The "peace negotiations" were a deceptive farce whereby biased terms were unilaterally imposed by Israel and systematically endorsed by the US and EU. Far from enabling a negotiated and fair end to the conflict, the pursuit of the Oslo process deepened Israeli segregationist policies and justified the tightening of the security control imposed on the Palestinian population, as well as its geographical fragmentation. Far from preserving the land on which to build a state, it has tolerated the intensification of the colonisation of the Palestinian territory. Far from maintaining a national cohesion, the process I participated in, albeit briefly, was instrumental in creating and aggravating divisions among Palestinians. In its most recent developments, it became a cruel enterprise from which the Palestinians of Gaza have suffered the most.
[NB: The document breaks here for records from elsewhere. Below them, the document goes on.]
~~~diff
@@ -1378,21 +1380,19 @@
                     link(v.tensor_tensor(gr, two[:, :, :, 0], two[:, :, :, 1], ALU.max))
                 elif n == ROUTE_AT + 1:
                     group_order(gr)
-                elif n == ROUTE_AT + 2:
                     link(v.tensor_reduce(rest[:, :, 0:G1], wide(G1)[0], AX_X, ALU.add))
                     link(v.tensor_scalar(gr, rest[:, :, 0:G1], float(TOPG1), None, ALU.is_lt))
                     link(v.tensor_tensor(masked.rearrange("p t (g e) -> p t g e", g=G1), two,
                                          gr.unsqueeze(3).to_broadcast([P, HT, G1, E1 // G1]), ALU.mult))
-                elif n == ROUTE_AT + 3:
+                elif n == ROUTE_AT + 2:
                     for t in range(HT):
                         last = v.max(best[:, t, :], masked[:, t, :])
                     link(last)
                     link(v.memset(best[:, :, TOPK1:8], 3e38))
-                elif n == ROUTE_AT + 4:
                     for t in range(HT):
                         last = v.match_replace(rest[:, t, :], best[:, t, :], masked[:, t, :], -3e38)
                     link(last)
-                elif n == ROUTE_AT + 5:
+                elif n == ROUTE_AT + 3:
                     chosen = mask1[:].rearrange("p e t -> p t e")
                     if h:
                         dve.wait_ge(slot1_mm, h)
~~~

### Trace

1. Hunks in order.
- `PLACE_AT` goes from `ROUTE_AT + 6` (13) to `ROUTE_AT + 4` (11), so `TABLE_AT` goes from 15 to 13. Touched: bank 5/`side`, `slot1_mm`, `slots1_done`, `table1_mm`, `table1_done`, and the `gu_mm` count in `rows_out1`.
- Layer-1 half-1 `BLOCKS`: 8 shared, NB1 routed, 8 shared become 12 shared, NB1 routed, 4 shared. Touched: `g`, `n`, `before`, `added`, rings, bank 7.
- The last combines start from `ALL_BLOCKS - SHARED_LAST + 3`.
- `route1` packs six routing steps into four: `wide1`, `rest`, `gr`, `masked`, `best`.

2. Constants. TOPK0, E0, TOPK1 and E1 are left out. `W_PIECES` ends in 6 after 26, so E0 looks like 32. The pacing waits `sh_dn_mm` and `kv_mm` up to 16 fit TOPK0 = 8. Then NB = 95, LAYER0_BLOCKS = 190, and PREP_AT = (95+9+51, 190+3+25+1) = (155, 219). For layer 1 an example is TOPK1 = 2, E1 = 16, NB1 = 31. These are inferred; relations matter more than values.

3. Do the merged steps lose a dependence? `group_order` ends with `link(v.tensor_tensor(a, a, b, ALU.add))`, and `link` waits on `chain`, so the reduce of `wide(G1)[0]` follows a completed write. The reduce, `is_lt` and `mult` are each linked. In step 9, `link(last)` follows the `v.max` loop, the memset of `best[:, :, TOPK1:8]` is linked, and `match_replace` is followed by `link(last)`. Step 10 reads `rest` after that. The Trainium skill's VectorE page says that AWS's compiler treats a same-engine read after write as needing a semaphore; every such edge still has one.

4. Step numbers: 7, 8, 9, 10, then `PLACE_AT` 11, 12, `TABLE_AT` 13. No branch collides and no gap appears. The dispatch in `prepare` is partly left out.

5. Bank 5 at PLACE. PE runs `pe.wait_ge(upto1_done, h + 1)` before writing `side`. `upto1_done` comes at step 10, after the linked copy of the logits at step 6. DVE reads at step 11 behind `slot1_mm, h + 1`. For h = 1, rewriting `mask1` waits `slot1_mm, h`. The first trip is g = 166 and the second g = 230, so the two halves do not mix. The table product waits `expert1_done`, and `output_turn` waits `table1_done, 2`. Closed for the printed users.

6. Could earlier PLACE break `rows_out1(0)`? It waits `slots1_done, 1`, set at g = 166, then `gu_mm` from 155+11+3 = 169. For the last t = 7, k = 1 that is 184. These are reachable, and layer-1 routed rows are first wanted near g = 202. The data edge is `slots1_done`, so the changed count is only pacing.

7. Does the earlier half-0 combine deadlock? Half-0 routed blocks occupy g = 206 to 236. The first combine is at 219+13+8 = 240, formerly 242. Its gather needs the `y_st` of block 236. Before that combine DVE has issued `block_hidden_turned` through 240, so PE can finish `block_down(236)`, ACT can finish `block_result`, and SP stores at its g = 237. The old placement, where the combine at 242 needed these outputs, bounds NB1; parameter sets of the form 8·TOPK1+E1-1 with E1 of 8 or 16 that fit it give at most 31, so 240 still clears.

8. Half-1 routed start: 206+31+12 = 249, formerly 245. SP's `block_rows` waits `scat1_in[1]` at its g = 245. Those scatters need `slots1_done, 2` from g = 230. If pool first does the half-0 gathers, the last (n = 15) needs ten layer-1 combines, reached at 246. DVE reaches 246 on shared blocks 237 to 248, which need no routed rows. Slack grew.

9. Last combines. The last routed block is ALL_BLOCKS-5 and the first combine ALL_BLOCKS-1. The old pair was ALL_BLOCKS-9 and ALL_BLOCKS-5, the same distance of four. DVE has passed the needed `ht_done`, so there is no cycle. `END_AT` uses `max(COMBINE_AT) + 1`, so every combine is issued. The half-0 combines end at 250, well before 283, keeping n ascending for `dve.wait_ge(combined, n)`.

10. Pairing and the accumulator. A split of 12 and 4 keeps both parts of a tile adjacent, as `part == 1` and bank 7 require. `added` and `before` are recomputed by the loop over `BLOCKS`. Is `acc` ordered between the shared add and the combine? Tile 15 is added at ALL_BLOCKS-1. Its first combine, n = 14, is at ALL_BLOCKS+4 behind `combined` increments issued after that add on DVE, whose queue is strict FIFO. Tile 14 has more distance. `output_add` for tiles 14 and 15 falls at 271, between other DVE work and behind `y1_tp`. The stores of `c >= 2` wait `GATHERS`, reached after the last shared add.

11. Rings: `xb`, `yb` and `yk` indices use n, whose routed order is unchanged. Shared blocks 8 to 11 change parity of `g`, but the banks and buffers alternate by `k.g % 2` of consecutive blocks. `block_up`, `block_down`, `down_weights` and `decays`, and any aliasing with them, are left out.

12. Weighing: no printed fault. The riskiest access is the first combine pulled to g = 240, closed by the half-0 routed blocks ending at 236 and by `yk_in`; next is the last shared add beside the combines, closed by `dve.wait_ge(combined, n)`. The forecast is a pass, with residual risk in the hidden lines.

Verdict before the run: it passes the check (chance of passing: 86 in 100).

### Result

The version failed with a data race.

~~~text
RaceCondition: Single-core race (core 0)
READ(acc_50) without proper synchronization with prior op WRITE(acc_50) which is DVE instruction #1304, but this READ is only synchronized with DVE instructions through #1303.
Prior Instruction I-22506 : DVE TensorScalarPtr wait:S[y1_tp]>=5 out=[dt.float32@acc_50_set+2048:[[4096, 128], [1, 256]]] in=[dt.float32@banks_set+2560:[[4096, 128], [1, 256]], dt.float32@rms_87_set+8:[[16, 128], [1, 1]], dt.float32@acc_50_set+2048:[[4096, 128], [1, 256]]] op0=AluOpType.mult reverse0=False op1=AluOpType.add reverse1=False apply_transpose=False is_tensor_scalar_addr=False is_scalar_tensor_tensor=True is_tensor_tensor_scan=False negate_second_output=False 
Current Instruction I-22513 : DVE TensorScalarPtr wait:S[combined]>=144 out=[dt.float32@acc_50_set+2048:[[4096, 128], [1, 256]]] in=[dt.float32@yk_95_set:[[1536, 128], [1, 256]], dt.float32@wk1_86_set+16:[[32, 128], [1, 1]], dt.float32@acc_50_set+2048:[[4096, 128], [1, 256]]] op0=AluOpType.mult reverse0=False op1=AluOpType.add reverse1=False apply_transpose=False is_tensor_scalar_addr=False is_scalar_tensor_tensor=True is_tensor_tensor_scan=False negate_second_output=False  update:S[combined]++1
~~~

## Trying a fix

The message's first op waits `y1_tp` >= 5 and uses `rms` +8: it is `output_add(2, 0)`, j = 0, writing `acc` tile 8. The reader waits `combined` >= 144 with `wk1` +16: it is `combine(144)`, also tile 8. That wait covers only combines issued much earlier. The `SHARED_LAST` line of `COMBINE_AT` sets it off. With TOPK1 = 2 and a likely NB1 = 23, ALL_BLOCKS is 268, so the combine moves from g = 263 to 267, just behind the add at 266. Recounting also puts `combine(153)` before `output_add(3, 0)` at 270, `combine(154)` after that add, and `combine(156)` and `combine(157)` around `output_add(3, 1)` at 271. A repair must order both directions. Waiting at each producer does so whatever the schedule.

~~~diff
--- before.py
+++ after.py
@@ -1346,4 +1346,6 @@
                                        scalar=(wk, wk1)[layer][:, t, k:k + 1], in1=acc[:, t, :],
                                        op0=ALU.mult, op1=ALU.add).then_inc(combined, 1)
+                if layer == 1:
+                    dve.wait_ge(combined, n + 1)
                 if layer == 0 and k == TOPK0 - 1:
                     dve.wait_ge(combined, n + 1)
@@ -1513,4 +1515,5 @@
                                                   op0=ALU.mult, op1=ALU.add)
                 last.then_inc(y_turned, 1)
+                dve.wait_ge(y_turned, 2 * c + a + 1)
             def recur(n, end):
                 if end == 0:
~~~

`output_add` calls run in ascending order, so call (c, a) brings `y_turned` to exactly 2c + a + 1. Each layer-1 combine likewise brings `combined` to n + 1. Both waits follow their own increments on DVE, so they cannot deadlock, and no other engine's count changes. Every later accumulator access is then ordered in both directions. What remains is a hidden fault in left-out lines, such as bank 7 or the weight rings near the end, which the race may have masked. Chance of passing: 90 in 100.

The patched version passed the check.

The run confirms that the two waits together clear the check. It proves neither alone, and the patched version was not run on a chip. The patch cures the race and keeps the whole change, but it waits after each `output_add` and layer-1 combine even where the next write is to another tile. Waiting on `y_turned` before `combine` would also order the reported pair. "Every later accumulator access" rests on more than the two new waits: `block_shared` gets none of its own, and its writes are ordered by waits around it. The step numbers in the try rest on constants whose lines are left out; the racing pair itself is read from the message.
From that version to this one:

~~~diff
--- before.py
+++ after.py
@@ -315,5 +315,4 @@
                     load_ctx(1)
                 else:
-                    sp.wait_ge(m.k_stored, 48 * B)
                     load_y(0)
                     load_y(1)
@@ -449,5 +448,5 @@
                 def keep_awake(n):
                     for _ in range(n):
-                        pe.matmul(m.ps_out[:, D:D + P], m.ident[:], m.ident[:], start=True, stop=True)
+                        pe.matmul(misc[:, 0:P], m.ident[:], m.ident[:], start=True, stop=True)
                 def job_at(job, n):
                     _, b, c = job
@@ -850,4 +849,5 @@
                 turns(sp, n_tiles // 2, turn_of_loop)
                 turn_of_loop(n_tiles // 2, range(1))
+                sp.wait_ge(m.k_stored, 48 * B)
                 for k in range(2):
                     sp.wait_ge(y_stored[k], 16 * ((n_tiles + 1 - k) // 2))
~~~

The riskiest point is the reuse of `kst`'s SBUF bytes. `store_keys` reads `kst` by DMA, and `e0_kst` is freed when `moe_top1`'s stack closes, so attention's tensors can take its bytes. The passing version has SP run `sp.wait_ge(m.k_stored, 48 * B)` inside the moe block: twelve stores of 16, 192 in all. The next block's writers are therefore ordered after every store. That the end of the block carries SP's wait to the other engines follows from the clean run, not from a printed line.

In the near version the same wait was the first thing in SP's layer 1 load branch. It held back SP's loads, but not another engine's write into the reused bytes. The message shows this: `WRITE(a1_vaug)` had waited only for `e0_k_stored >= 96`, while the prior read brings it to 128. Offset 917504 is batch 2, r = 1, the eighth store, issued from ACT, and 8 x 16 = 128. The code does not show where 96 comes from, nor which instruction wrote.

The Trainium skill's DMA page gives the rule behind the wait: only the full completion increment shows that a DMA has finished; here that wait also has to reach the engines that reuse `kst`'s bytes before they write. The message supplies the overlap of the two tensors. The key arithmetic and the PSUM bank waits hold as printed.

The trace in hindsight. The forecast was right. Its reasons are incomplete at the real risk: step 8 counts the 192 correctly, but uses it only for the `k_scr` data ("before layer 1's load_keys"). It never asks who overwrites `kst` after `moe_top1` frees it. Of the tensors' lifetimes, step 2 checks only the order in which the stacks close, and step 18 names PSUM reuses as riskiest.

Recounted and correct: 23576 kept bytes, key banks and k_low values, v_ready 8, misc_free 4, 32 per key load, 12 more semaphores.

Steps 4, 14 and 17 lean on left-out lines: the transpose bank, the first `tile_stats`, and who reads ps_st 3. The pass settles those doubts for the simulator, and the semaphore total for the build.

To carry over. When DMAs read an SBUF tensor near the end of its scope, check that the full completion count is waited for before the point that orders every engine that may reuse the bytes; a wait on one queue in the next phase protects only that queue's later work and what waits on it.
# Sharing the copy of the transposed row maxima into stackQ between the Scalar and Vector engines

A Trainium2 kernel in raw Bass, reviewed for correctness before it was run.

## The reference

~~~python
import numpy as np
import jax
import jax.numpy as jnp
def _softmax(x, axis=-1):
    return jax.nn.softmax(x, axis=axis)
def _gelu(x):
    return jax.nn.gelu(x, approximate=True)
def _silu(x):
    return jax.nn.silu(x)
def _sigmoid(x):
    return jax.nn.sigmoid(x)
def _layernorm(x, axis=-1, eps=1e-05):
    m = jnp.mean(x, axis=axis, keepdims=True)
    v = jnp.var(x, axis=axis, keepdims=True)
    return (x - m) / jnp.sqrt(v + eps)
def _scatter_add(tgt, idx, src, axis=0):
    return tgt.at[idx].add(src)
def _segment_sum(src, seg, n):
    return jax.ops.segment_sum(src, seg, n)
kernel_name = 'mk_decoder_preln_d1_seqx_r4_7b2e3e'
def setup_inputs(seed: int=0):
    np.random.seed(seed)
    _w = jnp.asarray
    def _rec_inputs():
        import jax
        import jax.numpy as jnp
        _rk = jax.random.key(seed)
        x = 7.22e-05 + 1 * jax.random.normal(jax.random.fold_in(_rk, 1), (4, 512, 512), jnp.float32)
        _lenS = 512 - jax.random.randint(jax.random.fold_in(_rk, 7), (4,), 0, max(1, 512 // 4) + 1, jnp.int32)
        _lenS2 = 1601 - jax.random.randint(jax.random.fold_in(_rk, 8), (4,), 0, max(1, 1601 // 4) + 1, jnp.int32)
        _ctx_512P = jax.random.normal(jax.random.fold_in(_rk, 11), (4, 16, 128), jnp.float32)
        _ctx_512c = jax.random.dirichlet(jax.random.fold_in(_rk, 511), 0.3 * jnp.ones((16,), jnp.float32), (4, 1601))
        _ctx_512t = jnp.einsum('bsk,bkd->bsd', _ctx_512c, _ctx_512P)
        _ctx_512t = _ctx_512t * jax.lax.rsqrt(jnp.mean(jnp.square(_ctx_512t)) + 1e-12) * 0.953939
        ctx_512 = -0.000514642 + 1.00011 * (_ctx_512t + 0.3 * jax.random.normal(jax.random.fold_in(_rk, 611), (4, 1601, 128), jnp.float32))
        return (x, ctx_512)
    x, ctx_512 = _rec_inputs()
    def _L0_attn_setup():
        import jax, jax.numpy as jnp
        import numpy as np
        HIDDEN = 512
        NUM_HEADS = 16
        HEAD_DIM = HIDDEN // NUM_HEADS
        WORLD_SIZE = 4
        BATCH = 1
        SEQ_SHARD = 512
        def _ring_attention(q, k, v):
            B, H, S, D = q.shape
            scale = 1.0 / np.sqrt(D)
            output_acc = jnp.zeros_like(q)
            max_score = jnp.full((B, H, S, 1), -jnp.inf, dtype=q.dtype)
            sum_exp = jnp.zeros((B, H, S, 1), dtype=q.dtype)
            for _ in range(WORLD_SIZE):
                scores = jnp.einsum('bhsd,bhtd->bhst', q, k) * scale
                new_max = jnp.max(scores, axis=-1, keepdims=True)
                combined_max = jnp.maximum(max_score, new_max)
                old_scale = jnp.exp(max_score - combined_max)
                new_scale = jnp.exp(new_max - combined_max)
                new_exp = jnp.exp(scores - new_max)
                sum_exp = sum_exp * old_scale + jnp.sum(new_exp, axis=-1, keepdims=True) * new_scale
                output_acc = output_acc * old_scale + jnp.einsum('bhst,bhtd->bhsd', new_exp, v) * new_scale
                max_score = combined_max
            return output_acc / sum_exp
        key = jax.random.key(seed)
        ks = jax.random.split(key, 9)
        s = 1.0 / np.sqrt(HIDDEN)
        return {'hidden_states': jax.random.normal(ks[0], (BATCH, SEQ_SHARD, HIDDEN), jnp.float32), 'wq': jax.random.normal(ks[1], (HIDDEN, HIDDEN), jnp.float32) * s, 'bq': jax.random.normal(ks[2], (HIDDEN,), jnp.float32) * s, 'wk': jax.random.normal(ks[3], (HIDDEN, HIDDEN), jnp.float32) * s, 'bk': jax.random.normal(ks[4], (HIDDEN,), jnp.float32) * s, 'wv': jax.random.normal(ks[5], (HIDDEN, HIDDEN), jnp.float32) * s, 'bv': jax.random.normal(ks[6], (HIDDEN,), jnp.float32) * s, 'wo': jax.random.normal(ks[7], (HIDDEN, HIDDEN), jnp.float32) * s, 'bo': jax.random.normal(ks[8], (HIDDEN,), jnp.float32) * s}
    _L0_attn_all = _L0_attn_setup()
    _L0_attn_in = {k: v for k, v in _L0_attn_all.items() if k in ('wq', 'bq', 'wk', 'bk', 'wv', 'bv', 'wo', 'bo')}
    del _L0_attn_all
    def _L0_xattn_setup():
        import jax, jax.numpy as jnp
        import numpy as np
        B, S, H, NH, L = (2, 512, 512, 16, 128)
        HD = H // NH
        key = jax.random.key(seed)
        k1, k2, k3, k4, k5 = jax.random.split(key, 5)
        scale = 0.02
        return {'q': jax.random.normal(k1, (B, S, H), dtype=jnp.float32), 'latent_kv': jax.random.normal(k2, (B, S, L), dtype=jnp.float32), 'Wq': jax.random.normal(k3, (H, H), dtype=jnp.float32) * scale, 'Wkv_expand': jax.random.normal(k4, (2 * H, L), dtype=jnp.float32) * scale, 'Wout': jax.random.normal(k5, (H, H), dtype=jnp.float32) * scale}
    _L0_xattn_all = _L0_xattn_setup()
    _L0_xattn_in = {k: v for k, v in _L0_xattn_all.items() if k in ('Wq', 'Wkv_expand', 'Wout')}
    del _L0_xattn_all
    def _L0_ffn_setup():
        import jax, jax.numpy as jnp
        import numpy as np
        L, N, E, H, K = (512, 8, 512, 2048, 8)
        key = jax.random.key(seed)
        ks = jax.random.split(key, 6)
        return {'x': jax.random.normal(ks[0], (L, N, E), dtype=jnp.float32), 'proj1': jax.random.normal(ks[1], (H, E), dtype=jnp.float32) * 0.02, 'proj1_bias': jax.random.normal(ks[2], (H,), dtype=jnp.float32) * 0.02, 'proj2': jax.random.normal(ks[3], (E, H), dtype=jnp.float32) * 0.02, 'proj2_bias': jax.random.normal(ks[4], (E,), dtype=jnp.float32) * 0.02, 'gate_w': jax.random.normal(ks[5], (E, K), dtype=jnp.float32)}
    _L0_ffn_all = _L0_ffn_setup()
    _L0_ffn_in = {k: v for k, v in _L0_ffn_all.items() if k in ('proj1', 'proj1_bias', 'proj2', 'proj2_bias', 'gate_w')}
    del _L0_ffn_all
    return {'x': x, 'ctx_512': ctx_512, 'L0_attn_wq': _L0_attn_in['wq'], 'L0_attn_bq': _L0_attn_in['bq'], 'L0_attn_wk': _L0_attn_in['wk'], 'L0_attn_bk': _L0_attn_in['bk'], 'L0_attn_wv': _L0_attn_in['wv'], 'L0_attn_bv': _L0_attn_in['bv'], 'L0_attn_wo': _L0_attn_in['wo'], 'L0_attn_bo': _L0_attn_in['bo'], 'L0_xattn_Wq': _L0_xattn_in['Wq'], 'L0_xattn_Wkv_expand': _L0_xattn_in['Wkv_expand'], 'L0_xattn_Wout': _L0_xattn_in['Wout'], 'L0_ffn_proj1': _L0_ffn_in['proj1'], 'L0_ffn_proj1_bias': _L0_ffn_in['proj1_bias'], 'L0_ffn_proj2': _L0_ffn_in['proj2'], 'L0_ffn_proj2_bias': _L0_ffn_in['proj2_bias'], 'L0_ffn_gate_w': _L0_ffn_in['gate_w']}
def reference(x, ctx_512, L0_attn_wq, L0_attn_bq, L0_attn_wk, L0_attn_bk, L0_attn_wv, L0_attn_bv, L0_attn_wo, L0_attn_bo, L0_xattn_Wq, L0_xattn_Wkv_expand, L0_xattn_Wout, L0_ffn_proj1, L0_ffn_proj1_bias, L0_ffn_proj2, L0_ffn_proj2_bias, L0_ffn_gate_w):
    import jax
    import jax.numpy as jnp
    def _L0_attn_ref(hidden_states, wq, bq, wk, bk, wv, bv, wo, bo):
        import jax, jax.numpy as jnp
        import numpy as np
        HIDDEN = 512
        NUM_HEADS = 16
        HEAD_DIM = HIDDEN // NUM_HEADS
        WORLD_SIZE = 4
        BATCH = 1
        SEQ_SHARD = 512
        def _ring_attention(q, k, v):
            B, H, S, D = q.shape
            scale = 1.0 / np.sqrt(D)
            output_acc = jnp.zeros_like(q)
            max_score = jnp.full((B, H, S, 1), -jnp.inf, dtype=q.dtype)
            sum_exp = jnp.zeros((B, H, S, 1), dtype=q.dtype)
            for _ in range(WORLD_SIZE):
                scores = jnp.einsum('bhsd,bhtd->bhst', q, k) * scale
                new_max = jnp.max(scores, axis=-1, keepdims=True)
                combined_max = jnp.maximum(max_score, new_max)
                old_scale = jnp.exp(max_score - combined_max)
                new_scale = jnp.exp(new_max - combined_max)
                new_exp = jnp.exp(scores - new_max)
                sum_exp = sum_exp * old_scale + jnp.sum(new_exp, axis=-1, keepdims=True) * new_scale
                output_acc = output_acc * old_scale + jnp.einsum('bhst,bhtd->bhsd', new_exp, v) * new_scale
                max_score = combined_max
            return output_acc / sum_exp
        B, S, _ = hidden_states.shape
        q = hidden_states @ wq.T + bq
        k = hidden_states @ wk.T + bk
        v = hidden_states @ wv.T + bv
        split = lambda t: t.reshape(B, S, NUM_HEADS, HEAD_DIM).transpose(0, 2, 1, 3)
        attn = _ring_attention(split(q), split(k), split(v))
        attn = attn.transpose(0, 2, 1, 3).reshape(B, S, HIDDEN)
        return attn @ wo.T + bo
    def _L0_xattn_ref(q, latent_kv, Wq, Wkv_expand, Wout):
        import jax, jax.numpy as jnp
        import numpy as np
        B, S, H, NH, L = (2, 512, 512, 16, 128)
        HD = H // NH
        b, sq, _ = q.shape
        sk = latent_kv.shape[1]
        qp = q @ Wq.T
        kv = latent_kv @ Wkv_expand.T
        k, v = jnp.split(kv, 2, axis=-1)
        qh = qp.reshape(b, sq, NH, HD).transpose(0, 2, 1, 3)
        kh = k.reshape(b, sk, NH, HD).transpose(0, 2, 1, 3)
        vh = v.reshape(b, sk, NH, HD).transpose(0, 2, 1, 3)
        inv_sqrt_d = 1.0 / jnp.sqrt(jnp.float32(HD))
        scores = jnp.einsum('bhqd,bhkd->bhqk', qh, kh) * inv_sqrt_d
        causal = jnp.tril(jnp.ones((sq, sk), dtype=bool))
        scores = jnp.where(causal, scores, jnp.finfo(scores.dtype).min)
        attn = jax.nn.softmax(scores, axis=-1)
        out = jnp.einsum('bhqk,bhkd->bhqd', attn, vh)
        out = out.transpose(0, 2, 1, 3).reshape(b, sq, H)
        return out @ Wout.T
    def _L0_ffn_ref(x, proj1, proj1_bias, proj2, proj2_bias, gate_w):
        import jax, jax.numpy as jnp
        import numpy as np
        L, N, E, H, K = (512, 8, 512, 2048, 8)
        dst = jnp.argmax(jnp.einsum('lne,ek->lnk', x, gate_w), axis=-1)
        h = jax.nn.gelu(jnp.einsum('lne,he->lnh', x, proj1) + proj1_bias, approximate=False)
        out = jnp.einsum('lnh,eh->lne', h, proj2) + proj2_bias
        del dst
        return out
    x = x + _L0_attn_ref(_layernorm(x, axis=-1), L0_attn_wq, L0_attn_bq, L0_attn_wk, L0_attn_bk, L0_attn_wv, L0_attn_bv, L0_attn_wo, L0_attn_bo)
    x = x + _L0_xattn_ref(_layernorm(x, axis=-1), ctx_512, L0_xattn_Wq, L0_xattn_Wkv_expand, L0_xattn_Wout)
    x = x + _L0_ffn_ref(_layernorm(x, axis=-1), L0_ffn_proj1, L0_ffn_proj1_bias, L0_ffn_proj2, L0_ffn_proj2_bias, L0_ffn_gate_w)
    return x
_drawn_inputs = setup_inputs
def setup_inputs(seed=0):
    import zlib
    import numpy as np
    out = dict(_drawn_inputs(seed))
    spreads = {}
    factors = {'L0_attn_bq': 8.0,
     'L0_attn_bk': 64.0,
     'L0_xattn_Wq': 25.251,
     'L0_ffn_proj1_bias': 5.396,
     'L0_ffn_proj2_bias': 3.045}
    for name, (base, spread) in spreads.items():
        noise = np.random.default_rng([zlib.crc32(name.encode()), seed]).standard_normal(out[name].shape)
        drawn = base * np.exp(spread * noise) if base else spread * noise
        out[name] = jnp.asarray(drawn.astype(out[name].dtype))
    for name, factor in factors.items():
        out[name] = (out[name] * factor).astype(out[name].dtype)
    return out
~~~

Last but not least, these negotiations excluded for the most part the great majority of the Palestinian people: the seven million Palestinian refugees. My experience over those 11 months in Ramallah confirmed that the PLO, given its structure, was not in a position to represent all Palestinian rights and interests.
Tragically, the Palestinians were left uninformed of the fate of their individual and collective rights in the negotiations, and their divided political leaderships were not held accountable for their decisions or inaction. After I resigned, I believed I had a duty to inform the public.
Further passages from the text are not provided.